À l’écoute (distraite) de l’introductif God Gets You Back (nuée d’arpèges synthétiques ; sonorités électroniques, planantes et vrillées ; batterie feutrée à la dynamique linéaire ; chant nimbé de réverbération et de chorus), je me suis demandé dans quel album de M83 m’étais-je égaré, quand bien même la feuille de presse avait – maladroitement :« Daft Punk traqué par My Bloody Valentine » (WTF ???) – tenté d’amortir le choc.
Il faut dire que le Mogwai que je chéris depuis la grosse claque Young Team (1997 – mes enceintes s’en souviennent encore) et que j’ai par mégarde abandonné (je devais être trop occupé à ne rien faire) après l’estimable Hardcore Will Never Die, But You Will (2011) a depuis rencontré un succès inattendu, voyant As The Love Continues atteindre en 2021 le sommet des charts britanniques, nomination au Mercury Prize à la clé (prix remporté par une certaine Arlo Parks, chépacéki).
En mon absence, le quatuor écossais a-t-il vraiment changé de braquet ? Les chiffres de vente de leur onzième opus semblent confirmer que The Bad Fire – dont l’intitulé se perçoit comme une conjuration contre les avanies subies ces dernières années par les membres du groupe – est le digne successeur de son prédécesseur.
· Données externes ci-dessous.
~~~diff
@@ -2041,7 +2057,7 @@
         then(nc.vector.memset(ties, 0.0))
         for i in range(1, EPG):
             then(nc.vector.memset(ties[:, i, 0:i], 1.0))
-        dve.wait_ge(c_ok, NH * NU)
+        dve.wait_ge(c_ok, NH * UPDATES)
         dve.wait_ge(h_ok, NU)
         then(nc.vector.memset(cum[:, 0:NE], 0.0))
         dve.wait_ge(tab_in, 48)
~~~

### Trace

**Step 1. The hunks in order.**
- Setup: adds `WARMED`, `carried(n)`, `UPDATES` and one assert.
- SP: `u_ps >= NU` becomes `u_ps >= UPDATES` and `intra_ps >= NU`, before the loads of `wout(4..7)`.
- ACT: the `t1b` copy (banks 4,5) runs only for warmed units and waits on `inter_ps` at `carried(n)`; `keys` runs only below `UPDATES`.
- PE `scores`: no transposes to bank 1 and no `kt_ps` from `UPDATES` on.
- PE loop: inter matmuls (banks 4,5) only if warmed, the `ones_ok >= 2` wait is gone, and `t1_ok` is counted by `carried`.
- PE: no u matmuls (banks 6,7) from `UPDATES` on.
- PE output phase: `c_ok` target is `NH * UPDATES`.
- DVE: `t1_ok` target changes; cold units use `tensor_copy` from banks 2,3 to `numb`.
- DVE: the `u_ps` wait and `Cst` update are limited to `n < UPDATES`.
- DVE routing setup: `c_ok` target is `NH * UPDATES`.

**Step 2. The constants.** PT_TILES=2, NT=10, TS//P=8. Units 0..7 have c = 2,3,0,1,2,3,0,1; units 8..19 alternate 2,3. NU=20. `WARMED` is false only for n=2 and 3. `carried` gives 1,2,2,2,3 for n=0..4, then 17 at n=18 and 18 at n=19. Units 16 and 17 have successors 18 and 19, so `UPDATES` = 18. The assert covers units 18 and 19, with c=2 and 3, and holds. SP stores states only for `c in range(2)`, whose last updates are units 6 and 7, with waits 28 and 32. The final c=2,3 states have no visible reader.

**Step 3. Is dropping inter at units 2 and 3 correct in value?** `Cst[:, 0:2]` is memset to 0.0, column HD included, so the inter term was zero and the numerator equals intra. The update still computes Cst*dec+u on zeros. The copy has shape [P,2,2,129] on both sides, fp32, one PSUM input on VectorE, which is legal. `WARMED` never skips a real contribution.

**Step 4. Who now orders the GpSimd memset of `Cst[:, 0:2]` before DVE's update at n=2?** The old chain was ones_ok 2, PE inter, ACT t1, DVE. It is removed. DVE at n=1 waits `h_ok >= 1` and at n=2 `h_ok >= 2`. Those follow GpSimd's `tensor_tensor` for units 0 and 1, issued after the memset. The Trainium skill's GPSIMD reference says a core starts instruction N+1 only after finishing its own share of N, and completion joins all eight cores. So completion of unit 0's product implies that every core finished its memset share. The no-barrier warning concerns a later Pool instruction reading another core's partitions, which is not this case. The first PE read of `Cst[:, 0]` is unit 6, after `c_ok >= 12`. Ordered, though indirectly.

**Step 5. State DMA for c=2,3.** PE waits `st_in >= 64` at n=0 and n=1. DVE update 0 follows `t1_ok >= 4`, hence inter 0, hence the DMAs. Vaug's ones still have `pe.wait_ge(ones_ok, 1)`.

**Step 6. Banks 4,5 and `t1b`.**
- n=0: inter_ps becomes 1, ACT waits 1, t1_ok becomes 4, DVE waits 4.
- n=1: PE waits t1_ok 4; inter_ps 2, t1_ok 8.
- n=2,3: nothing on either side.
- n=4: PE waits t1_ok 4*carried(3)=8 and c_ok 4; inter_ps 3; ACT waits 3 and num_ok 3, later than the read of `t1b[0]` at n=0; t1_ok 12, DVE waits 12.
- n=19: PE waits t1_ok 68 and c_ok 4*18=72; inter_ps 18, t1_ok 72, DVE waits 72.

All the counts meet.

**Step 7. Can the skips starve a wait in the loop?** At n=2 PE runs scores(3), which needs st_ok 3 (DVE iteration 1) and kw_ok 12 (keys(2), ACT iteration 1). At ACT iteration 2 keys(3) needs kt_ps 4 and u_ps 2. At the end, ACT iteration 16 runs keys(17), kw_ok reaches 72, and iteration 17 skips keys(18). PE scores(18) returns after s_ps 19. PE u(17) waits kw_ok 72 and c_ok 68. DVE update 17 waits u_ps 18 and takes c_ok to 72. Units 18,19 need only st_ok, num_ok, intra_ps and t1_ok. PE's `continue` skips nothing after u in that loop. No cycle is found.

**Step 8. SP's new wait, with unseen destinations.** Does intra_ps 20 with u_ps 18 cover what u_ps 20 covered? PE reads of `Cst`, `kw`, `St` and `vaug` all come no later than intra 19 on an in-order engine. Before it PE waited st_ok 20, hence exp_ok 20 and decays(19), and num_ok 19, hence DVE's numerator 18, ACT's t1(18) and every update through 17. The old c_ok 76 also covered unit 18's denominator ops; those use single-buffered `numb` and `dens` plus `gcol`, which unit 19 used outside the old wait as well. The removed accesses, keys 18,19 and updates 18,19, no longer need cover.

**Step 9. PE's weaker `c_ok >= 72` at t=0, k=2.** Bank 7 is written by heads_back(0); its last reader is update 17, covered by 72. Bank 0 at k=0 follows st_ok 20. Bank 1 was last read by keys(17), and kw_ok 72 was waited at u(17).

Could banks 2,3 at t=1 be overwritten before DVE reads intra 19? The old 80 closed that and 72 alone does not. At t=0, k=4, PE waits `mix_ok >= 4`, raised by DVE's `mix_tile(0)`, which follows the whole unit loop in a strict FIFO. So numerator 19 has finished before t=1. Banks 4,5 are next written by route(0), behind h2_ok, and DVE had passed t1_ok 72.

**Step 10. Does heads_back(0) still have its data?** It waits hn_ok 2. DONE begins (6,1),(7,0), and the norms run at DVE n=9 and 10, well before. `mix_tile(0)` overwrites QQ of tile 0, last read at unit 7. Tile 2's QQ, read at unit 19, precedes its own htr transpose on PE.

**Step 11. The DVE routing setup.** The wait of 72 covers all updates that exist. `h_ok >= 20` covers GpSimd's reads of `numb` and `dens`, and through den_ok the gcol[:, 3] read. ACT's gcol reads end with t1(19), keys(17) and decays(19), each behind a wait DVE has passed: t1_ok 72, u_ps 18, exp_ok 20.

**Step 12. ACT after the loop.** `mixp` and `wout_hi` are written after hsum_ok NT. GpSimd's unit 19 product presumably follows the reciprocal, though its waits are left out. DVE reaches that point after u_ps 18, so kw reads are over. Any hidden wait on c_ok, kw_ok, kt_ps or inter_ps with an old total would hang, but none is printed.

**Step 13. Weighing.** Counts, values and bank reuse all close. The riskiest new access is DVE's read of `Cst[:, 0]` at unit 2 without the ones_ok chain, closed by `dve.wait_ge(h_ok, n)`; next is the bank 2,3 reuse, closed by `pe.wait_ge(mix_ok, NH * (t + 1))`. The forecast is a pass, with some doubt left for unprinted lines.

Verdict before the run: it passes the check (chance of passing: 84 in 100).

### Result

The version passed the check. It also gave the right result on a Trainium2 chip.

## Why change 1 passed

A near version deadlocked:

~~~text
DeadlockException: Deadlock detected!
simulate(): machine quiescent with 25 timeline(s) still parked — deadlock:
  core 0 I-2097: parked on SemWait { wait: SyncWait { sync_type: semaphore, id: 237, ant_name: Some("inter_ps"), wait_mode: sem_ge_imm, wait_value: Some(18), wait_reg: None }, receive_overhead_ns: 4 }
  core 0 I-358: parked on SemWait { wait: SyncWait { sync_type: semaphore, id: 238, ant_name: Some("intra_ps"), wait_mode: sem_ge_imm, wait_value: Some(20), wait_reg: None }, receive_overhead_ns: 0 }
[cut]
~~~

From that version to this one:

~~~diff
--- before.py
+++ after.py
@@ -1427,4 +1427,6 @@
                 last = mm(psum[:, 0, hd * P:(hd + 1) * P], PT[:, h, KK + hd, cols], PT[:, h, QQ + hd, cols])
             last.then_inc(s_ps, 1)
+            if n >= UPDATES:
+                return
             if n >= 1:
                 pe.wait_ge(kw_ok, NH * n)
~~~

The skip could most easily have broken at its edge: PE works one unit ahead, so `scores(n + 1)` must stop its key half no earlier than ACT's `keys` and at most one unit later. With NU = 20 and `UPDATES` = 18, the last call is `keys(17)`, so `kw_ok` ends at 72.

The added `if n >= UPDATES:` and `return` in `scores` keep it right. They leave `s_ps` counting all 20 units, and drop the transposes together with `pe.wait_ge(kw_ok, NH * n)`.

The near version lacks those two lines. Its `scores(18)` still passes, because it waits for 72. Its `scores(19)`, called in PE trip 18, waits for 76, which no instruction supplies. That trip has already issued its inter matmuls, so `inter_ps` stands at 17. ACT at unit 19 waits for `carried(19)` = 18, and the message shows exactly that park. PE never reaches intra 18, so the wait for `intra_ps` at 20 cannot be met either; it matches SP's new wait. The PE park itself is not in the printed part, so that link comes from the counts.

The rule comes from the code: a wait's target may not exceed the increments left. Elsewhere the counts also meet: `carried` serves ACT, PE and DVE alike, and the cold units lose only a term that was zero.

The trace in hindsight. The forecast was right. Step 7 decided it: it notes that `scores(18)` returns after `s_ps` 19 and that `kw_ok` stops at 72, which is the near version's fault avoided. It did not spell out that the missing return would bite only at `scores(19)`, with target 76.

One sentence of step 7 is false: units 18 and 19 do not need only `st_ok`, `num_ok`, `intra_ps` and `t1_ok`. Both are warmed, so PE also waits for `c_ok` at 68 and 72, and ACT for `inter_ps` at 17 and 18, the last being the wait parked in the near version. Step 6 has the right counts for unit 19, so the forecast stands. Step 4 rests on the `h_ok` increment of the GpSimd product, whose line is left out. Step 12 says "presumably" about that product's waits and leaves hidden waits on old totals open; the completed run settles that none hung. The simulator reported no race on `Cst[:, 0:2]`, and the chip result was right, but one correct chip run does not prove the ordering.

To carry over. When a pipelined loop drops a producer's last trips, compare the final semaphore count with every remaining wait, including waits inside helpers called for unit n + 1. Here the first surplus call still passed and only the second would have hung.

Et rassurez-vous, les chantres du post-rock n’ont pas définitivement quitté les rives d’un registre qu’ils ont contribué à transcender : dès Hi Chaos, Mogwai remet les pendules à l’heure, avec un instrumental ternaire sublimé par une suite d’accords tout à fait mélancolique et des stridences diffuses. (Petit) classique instantané, mais il en faudra plus pour me convaincre, après la sortie de route inaugurale.
Plus lent, l’étrange What Kind Of Mix Is This ? sonne comme la version post-rock de la musique d’ascenseur, les distorsions écrasées, pétries de curieuses harmonies quasi-pop, remplaçant les nappes de violons sirupeux, tandis que l’énergique, lyrique et bien trop enjoué Fanzine Made Of Flesh se fait le mix entre Grandaddy et le Jónsi de Sticks & Stones (oui, la chanson du film Dragons), pollué par des gros riffs lourdingues et la voix de Stuart Braithwaite passée au vocoder (ils ont fait un pari avec Alan Sparhawk, ou quoi ?).
Décidément, The Bad Fire est totalement imprévisible : alors que je me mets à entendre Mark Knopfler sur Pale Vegan Hip Pain (titre marrant, ceci dit), le somptueux If You Find This World Bad, You Should See Some Of The Others permet aux Glaswégiens de repasser du bon côté de la force, avec un instrumental efficace, puissant et arc-bouté sur les atouts du quatuor – entrelacs de motifs répétitifs, grosse ligne de basse, rythmique lourde, variations climatiques.
Plus loin, lorgnant vers le shoegaze et les mélodies éthérées à la Ride, 18 Volcanoes convainc – nulle batterie à l’horizon, tout repose sur la basse – mais la suite est un désastre : l’électro sautillante (un chouia jungle, argh) et paradoxalement lourdingue de Hammer Room (quelle horreur, ces claviers MIDI martelant chaque temps) ; le fastidieux Lion Rumpus, qui parvient à faire pire que son jumeau Fanzine Made Of Flesh ; le conclusif, étiré, liquide, évaporé Fact Boy, dont je décide de ne rien penser, marre, j’abdique.
Le temps de me reposer les oreilles, j’ai parcouru les chroniques rédigées par mes confrères et, ÉVIDEMMENT, tout le monde trouve The Bad Fire génial. Tout le monde trouve le dernier Nick Cave génial, tout le monde trouve le dernier The Cure génial, tout le monde trouve le dernier Indochine génial. J’ai les oreilles bouchées, ou quoi ? Et non, je ne suis pas snob, et non je ne cherche pas à me distinguer ou à faire le malin, et oui il m’arrive de me tromper, d’encenser des disques pas terribles, et oui je raconte parfois n’importe quoi, et là je suis de mauvaise humeur à cause de Mogwai, parce que je ne peux pas faire autrement que de me comporter en brute épaisse et conclure ainsi : The Bad Fire n’est pas terrible.